** What to work on **
Go through the lines below and copy each one that holds the string "views".

Extracted data entries

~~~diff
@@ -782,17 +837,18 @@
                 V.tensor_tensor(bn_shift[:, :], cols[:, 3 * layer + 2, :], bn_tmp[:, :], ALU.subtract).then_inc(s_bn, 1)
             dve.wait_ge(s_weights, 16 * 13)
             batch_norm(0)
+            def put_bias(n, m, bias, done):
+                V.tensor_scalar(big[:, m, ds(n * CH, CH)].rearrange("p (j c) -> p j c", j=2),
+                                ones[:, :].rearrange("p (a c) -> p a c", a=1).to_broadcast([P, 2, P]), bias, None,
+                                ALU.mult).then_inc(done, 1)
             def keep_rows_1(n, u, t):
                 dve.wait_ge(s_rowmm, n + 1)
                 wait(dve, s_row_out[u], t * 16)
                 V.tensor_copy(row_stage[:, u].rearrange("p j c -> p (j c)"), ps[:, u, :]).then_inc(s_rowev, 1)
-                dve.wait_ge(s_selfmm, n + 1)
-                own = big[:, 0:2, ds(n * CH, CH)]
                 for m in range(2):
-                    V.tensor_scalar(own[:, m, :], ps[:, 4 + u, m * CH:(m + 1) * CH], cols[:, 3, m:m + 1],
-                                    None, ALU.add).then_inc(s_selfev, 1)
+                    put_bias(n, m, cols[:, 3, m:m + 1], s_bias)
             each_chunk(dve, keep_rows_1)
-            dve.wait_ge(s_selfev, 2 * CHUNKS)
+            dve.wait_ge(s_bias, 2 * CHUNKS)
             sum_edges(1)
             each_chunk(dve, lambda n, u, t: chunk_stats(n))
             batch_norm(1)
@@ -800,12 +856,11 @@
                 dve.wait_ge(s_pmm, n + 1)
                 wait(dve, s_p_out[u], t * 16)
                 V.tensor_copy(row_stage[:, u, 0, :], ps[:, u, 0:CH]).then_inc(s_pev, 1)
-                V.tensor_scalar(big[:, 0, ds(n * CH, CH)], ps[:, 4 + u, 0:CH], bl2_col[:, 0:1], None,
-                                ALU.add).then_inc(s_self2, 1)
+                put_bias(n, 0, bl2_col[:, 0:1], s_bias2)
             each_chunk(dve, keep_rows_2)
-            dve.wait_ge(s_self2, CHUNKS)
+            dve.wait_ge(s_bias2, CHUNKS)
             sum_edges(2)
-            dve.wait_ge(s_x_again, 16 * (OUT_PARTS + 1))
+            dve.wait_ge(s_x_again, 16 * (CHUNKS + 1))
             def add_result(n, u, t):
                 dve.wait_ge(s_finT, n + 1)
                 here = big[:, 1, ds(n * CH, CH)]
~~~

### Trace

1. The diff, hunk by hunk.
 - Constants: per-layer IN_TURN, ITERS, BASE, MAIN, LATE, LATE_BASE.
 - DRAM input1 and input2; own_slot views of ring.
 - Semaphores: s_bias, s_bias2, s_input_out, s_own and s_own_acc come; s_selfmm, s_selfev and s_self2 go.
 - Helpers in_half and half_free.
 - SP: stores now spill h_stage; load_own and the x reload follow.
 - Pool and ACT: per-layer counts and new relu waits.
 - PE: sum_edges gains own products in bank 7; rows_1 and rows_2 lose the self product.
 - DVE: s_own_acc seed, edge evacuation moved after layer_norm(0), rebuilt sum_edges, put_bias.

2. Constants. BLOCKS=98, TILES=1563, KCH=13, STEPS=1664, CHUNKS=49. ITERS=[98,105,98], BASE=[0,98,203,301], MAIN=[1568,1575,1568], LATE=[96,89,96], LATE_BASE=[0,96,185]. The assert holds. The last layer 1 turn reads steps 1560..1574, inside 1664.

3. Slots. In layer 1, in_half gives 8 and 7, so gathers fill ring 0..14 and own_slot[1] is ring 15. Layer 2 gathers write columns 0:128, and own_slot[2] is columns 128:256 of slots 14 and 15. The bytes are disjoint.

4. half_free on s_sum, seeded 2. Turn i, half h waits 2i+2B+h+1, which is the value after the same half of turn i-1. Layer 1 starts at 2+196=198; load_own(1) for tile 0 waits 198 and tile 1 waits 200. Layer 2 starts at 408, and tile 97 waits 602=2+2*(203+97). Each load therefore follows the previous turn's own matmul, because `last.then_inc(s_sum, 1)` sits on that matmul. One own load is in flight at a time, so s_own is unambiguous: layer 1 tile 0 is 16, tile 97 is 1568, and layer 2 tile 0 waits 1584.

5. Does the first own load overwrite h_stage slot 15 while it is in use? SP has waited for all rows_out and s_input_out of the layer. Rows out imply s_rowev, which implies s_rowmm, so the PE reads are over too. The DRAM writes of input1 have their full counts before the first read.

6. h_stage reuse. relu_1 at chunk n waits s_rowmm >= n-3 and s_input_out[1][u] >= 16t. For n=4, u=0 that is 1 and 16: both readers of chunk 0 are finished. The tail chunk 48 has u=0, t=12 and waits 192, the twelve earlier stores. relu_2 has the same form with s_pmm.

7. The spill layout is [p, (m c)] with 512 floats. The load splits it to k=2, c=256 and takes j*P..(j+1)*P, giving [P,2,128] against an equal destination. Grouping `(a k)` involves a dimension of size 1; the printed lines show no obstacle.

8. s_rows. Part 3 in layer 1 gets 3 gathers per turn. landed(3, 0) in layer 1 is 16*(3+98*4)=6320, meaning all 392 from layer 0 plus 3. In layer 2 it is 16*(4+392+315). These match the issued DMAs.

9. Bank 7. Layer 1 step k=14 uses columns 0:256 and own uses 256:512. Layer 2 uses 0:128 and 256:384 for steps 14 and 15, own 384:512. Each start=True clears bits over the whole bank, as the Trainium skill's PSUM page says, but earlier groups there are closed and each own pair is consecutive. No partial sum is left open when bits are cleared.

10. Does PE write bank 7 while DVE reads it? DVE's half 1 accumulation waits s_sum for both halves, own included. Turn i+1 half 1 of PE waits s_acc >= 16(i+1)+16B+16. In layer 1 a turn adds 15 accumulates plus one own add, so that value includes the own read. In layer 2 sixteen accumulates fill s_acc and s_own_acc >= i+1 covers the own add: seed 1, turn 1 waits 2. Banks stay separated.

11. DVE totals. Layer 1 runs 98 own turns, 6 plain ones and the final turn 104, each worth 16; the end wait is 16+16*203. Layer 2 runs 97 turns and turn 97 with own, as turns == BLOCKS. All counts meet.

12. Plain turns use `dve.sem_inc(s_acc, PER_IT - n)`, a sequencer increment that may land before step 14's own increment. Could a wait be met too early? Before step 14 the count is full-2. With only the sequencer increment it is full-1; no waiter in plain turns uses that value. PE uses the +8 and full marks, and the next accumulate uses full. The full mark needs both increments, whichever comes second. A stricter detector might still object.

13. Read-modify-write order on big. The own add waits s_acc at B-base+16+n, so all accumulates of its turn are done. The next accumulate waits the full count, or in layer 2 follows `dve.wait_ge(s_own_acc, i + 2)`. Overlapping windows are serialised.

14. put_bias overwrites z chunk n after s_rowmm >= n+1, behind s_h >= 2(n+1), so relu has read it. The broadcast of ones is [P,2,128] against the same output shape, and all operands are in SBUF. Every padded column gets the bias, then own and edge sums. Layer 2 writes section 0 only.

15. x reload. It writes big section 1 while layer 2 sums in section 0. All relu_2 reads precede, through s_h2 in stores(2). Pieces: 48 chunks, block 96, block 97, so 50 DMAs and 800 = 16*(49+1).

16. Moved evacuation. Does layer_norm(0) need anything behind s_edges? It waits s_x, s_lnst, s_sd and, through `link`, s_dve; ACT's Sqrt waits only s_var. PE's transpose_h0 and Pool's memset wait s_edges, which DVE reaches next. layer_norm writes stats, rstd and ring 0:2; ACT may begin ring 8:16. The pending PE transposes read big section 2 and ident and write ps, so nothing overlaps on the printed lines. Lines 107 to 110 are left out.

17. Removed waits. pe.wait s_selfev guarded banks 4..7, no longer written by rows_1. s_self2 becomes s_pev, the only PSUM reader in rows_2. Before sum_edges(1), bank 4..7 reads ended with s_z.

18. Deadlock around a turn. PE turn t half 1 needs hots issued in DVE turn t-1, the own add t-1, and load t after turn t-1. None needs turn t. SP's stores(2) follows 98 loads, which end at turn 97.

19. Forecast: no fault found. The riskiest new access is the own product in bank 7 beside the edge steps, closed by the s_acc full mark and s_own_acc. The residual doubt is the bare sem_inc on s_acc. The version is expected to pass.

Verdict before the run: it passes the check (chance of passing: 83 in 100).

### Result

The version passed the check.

* * *

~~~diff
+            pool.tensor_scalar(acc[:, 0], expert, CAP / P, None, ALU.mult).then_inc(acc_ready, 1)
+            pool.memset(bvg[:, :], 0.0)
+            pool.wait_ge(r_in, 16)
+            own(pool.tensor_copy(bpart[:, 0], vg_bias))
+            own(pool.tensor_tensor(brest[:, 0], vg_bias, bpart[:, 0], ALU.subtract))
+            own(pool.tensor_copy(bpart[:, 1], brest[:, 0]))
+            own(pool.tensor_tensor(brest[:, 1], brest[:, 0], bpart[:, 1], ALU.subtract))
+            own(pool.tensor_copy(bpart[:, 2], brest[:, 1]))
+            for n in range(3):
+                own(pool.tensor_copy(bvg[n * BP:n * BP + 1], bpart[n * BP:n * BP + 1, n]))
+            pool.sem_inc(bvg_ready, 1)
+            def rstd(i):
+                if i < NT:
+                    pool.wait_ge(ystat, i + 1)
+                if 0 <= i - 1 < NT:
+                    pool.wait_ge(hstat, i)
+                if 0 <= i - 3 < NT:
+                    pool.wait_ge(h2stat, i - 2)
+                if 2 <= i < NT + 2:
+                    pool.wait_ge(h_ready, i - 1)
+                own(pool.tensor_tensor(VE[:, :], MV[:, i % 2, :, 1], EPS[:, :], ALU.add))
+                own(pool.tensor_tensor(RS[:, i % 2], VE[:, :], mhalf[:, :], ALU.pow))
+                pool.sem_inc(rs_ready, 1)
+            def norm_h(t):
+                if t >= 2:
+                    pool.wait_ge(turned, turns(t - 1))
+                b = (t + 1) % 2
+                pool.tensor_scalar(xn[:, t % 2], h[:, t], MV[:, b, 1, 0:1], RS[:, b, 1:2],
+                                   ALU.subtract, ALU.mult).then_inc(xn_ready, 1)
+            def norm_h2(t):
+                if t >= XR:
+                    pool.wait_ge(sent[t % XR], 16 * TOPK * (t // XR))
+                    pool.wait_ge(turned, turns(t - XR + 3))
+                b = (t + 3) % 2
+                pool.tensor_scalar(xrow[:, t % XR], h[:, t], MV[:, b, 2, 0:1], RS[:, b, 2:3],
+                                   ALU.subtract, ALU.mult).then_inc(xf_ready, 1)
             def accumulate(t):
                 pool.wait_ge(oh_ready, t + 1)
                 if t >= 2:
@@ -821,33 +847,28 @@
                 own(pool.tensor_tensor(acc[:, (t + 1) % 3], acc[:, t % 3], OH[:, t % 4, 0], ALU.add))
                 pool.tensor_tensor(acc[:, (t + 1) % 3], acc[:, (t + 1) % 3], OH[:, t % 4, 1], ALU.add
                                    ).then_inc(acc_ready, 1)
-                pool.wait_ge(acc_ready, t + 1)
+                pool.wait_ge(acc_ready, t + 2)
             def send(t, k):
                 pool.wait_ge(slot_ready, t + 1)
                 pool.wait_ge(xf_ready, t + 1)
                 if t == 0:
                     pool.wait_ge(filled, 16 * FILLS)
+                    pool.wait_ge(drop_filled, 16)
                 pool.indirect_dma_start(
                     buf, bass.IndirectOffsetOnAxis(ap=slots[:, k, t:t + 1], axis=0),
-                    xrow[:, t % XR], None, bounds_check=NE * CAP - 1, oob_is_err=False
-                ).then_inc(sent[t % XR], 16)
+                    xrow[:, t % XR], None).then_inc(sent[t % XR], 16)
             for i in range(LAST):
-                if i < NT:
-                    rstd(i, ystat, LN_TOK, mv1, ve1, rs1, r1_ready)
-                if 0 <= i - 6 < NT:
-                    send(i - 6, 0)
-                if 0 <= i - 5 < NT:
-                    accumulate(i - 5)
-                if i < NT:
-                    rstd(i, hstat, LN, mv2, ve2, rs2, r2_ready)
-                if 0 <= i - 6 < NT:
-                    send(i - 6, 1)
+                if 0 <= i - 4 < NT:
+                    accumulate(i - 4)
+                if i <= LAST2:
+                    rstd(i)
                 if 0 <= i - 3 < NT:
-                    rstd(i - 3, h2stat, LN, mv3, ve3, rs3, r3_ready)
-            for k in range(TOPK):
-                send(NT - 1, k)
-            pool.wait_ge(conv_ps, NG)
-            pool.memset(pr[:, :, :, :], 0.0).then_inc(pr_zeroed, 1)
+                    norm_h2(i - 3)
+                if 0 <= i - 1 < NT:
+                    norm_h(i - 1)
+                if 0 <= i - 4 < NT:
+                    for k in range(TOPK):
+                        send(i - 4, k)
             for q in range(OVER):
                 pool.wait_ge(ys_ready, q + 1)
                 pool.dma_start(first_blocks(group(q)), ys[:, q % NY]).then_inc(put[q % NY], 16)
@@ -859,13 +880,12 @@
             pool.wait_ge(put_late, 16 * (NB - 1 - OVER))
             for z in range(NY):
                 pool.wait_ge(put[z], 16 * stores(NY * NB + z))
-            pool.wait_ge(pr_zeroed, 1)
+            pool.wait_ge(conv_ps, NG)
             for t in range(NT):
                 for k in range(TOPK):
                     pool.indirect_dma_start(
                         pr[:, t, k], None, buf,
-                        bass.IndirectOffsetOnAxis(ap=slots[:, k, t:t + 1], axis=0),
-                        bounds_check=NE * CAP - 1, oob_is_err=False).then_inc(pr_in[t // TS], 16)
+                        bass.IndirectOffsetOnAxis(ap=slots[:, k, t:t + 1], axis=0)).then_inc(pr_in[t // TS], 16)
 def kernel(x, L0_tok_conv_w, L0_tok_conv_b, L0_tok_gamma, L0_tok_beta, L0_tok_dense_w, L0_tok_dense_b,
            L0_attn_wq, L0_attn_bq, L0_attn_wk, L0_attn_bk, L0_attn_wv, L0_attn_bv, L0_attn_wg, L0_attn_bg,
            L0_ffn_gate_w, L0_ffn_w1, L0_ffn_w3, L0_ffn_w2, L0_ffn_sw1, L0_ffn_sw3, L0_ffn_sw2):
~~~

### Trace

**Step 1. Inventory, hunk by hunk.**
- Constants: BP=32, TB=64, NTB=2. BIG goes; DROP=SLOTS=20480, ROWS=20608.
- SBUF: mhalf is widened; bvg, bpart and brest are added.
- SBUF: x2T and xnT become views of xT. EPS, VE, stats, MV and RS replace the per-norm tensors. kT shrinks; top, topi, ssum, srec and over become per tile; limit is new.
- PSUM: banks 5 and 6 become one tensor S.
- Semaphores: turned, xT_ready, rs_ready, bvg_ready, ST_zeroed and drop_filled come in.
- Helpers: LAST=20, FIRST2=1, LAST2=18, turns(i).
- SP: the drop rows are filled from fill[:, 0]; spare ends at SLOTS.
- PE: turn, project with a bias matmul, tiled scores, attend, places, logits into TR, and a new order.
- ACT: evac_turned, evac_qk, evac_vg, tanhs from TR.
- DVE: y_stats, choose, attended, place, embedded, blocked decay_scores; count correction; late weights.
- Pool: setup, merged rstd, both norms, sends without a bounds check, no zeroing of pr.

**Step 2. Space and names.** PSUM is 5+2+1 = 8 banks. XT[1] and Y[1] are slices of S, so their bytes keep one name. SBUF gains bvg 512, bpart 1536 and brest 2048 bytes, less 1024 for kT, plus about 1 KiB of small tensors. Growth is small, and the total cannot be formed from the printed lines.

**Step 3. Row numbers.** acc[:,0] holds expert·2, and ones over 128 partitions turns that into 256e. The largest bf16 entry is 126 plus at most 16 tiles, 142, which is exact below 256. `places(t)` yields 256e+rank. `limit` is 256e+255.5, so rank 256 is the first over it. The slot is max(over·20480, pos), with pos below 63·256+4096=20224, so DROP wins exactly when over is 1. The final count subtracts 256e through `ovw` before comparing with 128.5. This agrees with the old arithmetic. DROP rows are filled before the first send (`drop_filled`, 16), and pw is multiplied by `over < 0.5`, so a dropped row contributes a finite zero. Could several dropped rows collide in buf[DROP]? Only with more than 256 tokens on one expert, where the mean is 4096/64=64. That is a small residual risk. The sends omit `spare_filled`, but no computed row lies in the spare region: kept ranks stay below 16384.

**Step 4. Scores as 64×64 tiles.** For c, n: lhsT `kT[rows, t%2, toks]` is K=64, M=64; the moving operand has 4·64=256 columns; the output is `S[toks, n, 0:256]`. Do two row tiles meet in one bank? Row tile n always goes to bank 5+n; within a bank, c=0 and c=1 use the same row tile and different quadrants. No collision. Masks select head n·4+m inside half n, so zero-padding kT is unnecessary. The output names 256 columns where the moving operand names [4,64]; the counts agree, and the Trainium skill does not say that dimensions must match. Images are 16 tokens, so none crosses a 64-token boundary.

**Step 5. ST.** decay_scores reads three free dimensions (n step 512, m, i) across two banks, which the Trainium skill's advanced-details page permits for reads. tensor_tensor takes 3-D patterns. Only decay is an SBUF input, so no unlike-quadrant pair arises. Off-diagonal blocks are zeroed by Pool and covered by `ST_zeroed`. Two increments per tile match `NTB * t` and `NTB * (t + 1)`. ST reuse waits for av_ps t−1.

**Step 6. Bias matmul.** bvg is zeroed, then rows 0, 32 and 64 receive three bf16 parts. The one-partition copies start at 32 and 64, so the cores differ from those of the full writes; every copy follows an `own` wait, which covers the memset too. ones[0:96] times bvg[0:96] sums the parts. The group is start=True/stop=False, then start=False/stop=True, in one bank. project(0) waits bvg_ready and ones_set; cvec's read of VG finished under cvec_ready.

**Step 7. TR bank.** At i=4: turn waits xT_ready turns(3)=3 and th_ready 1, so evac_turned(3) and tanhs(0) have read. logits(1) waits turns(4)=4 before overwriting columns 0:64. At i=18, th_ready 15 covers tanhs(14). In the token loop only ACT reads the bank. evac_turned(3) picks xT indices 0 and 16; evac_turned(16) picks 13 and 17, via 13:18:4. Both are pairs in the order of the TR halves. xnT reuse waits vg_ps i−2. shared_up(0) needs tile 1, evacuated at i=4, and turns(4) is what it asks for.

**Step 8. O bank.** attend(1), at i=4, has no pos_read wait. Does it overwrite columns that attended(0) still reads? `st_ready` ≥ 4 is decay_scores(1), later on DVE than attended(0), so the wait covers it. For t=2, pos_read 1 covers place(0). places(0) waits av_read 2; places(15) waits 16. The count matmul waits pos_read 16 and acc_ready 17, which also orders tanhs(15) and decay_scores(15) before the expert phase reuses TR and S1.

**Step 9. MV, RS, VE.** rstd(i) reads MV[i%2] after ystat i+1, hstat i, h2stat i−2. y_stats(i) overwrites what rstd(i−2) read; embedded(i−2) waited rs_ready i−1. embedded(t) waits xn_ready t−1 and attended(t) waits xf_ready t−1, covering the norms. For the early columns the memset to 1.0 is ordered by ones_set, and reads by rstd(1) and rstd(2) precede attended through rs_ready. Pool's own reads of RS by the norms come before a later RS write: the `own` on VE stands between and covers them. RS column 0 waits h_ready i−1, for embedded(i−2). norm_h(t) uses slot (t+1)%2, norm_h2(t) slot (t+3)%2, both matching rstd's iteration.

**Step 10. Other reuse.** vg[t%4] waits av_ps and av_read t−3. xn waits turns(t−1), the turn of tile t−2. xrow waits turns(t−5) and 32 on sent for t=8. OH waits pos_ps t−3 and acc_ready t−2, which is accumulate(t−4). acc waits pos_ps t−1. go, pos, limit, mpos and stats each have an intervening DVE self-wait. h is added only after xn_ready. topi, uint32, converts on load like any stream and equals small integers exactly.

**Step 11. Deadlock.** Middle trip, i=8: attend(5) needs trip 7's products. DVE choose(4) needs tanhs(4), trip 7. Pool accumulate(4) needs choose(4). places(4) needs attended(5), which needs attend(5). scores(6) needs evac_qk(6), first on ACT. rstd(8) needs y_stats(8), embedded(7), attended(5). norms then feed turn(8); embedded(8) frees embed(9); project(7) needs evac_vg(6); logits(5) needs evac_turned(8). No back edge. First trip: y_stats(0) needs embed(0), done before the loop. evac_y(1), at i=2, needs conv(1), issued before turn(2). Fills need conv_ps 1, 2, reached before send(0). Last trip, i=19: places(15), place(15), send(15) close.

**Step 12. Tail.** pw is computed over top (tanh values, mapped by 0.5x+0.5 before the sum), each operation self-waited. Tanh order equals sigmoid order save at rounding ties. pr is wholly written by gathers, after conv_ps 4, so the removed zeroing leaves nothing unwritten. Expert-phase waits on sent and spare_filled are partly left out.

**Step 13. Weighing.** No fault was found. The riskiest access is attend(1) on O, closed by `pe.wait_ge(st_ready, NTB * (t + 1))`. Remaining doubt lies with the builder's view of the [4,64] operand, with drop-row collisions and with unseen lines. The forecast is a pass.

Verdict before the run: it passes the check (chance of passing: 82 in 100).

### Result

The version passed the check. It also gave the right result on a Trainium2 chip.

** Result below **
 - DRAM input1 and input2; own_slot views of ring.
- SBUF: x2T and xnT become views of xT. EPS, VE, stats, MV and RS replace the per-norm tensors. kT shrinks; top, topi, ssum, srec and over become per tile; limit is new.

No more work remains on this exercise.